My husband and I have together two daughters and four grandchildren. Which all live abroad, to be precise in Lacey (WA-USA) and Davos in Switzerland.
I've always been busy with all kinds of creativity. As a child I drew a lot, later pottery, needle art, tapestries, weaving, batik art, macramé, etc. Painting with oil was my last great hobby.
Around about the year 2000 I started having unexplained physical symptoms as well as insomnia, which was later diagnosed as having PTSD. It turned out that I had repressed a traumatized youth. However, the physical symptoms made that I no longer could be busy with my passions, the real painting, and other activities (f.e. reading books, gardening, travelling), which I was doing without a limit.

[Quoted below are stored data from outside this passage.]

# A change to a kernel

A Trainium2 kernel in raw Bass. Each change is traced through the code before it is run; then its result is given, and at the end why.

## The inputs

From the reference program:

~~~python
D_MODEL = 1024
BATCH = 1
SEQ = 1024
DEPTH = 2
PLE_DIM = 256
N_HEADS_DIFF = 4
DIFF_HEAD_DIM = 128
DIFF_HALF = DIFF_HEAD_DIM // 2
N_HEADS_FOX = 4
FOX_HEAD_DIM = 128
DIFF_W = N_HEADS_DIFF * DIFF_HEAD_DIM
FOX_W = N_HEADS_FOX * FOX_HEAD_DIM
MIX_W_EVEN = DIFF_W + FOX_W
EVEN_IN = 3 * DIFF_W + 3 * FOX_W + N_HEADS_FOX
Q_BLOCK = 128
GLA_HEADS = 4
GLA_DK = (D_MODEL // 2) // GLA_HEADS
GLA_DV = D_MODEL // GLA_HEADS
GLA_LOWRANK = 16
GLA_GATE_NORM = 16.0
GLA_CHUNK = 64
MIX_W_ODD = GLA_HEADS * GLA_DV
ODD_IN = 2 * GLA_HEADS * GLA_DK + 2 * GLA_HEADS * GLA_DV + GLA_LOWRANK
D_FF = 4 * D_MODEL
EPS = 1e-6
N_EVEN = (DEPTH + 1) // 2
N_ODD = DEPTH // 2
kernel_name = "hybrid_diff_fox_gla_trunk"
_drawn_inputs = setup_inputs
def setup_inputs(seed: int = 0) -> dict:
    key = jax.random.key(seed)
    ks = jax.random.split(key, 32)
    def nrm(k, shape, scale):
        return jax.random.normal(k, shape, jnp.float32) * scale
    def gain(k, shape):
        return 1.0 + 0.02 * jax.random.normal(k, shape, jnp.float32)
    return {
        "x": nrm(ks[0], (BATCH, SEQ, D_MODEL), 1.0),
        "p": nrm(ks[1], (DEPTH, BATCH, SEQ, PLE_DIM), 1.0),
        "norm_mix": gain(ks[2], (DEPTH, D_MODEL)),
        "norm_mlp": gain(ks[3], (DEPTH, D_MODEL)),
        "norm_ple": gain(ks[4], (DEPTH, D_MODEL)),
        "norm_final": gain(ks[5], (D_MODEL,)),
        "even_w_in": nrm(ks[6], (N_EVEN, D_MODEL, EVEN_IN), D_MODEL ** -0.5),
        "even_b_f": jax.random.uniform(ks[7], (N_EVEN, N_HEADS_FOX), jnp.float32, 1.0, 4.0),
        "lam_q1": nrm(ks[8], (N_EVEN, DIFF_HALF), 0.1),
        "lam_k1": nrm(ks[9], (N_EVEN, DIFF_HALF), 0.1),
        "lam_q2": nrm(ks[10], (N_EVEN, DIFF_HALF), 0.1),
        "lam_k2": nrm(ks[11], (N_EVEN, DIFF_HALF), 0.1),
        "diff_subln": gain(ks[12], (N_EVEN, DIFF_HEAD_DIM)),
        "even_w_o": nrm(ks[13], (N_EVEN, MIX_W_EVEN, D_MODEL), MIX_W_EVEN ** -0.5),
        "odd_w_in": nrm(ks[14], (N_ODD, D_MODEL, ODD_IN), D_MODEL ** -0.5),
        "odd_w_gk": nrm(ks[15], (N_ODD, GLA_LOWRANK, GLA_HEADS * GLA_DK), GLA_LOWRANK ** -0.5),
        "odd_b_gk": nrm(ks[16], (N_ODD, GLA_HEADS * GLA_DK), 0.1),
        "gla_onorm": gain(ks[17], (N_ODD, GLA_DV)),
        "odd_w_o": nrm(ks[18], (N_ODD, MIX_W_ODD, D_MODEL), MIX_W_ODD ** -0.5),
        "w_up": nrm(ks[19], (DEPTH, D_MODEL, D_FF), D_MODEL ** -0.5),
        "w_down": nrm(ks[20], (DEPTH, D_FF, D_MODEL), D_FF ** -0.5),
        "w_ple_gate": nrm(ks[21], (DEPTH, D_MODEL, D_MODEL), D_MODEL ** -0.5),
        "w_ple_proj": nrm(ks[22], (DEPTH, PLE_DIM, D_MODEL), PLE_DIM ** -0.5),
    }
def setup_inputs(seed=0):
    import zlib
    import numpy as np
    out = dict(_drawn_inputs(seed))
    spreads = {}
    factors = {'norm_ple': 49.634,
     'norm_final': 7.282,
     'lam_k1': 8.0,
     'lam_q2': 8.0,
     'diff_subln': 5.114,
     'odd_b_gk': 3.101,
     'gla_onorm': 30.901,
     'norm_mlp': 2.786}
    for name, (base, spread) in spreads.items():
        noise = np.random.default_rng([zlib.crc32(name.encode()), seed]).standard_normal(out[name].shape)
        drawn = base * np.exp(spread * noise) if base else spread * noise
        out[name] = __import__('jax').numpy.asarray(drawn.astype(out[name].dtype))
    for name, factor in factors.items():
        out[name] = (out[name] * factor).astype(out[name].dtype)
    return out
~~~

What I can stay doing well in limited form, is playing music on my mandolin and my guitar, and also to enjoy/listen my favourite music, which is including the cantatas of J.S. Bach and his sons , f.e. also music from G.F. Handel, G.Ph. Telemann, a.s.o. This is also the kind of music that my husband (on its church organ) and I (on my mandolin) play together.
After being diagnosed with PTSD a lot changed and I was forced to look for alternatives in which I could express myself. That is, that for years I started writing, and poetry, which go quite intense and as a sort of automatic. Unfortunately, my knowledge of the English language is not sufficient enough, so I write in my mother tongue, with sometimes a few exceptions. The thoughts come to my mind right at unexpected moments, and it’s wonderful, to surrendering to your train of thoughts.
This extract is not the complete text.